(Records from a data collection)
··········

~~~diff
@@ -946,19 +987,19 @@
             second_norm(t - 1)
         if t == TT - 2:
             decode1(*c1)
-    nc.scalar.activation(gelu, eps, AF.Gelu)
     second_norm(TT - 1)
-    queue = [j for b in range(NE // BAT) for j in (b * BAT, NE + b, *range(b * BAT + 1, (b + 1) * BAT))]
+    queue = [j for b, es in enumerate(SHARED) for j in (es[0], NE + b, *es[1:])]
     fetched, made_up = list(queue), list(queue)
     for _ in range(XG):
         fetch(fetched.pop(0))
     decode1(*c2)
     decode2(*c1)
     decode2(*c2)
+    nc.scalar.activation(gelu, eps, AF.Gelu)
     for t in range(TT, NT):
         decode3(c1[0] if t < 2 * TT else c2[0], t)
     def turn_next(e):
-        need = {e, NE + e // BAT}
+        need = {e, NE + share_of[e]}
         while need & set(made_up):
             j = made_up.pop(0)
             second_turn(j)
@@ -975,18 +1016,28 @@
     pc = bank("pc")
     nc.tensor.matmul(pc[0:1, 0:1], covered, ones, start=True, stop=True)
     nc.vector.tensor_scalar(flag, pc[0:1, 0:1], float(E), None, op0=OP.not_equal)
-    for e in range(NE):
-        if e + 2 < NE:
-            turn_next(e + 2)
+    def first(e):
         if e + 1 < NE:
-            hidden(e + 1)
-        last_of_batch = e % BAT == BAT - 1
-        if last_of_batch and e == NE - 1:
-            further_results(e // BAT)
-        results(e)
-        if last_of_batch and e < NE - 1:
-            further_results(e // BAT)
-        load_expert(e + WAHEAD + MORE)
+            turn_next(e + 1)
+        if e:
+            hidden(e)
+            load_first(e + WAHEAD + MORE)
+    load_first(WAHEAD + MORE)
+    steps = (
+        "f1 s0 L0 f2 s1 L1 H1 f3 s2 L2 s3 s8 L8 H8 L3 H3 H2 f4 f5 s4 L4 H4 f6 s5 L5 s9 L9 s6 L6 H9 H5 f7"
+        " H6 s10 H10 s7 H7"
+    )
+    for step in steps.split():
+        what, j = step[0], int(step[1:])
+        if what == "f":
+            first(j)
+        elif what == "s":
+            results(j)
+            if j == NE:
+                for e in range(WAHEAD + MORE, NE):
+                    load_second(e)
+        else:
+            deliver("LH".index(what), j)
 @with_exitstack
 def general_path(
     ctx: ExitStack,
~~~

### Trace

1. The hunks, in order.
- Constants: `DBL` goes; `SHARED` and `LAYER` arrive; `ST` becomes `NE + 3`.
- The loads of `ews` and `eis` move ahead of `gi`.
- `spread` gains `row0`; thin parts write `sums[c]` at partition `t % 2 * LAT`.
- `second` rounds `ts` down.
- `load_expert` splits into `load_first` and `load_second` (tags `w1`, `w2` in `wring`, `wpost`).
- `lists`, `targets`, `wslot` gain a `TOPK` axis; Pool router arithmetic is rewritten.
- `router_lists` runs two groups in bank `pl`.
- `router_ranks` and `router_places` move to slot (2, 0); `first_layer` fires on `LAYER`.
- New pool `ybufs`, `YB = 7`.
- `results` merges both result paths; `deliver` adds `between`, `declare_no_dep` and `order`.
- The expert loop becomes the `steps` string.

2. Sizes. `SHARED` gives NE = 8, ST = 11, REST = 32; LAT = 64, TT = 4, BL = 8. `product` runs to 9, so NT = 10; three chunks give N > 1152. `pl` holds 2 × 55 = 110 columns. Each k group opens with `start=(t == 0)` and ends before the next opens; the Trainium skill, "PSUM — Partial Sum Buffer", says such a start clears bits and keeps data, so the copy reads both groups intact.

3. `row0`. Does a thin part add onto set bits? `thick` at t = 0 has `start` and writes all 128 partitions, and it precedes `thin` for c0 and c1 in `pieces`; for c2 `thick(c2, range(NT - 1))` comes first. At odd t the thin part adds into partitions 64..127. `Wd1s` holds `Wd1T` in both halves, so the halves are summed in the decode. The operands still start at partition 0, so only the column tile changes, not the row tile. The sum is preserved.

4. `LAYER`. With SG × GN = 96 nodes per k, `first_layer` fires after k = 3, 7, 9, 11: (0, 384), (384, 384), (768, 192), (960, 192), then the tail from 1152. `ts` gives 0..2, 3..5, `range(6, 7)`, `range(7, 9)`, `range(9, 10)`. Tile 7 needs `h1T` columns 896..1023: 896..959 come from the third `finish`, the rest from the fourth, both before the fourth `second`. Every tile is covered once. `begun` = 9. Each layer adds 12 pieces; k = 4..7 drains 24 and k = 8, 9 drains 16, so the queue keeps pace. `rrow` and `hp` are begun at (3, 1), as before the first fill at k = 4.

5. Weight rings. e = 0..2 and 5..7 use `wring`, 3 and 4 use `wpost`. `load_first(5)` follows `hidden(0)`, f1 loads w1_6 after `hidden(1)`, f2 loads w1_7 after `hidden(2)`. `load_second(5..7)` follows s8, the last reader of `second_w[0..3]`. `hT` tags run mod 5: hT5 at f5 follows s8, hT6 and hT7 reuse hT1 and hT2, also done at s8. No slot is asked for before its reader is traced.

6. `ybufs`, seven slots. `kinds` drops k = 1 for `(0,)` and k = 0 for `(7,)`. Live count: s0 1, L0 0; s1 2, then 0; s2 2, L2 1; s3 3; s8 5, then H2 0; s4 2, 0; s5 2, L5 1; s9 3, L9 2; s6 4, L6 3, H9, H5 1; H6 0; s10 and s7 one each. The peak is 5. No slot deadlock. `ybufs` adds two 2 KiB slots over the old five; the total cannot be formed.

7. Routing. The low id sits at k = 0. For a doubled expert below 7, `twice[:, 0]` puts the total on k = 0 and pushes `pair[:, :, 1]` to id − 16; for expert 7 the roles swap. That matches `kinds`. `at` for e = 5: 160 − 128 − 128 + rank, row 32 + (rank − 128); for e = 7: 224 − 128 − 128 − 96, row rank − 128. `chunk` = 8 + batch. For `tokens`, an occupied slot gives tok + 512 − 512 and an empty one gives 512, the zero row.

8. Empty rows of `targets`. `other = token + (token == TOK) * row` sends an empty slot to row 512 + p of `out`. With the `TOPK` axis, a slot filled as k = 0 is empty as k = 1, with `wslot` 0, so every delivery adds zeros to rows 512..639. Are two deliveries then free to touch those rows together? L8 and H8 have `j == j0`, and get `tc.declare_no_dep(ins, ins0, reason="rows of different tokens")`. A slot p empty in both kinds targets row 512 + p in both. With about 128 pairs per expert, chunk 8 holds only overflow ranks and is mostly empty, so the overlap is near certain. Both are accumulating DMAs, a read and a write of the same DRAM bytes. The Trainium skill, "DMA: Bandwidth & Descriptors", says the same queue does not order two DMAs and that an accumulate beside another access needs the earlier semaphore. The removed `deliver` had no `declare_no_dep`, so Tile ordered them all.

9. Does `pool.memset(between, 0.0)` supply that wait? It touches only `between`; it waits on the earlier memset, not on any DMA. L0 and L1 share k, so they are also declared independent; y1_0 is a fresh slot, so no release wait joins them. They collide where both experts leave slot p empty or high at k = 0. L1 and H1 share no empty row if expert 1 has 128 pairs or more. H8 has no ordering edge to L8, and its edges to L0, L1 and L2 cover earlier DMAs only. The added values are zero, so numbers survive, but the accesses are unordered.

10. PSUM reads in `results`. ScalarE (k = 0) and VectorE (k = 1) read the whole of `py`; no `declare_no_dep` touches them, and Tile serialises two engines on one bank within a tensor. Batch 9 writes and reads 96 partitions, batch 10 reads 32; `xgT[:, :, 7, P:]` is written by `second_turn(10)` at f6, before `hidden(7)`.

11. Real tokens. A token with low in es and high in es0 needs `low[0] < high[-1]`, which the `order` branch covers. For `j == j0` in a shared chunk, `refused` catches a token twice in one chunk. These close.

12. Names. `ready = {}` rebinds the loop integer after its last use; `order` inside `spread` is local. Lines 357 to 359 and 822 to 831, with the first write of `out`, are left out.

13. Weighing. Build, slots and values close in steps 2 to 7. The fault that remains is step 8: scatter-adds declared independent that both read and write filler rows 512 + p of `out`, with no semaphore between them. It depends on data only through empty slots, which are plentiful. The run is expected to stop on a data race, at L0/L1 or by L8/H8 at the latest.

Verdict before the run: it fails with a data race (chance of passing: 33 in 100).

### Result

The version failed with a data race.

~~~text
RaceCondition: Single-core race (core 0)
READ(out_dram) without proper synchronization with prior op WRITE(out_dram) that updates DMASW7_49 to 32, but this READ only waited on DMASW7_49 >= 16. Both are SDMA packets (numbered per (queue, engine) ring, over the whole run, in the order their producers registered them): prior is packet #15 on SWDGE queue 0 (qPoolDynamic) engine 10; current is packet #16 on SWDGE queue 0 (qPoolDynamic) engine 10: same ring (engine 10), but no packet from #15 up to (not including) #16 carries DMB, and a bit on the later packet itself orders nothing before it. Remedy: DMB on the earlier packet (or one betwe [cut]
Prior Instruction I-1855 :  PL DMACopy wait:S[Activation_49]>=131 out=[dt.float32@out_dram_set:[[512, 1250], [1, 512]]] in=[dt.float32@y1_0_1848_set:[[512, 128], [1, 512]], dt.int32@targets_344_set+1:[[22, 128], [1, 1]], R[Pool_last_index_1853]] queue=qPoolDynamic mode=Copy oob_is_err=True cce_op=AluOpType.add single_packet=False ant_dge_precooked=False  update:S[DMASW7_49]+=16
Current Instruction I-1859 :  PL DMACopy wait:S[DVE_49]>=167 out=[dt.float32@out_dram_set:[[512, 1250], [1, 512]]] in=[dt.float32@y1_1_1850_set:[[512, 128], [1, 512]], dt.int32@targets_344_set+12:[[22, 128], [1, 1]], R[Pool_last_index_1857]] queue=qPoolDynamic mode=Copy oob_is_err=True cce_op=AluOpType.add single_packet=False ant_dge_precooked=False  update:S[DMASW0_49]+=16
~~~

··········

For each line in the data that holds the word "Instruction", copy the line.

**Answer to this problem:**
Prior Instruction I-1855 :  PL DMACopy wait:S[Activation_49]>=131 out=[dt.float32@out_dram_set:[[512, 1250], [1, 512]]] in=[dt.float32@y1_0_1848_set:[[512, 128], [1, 512]], dt.int32@targets_344_set+1:[[22, 128], [1, 1]], R[Pool_last_index_1853]] queue=qPoolDynamic mode=Copy oob_is_err=True cce_op=AluOpType.add single_packet=False ant_dge_precooked=False  update:S[DMASW7_49]+=16
Current Instruction I-1859 :  PL DMACopy wait:S[DVE_49]>=167 out=[dt.float32@out_dram_set:[[512, 1250], [1, 512]]] in=[dt.float32@y1_1_1850_set:[[512, 128], [1, 512]], dt.int32@targets_344_set+12:[[22, 128], [1, 1]], R[Pool_last_index_1857]] queue=qPoolDynamic mode=Copy oob_is_err=True cce_op=AluOpType.add single_packet=False ant_dge_precooked=False  update:S[DMASW0_49]+=16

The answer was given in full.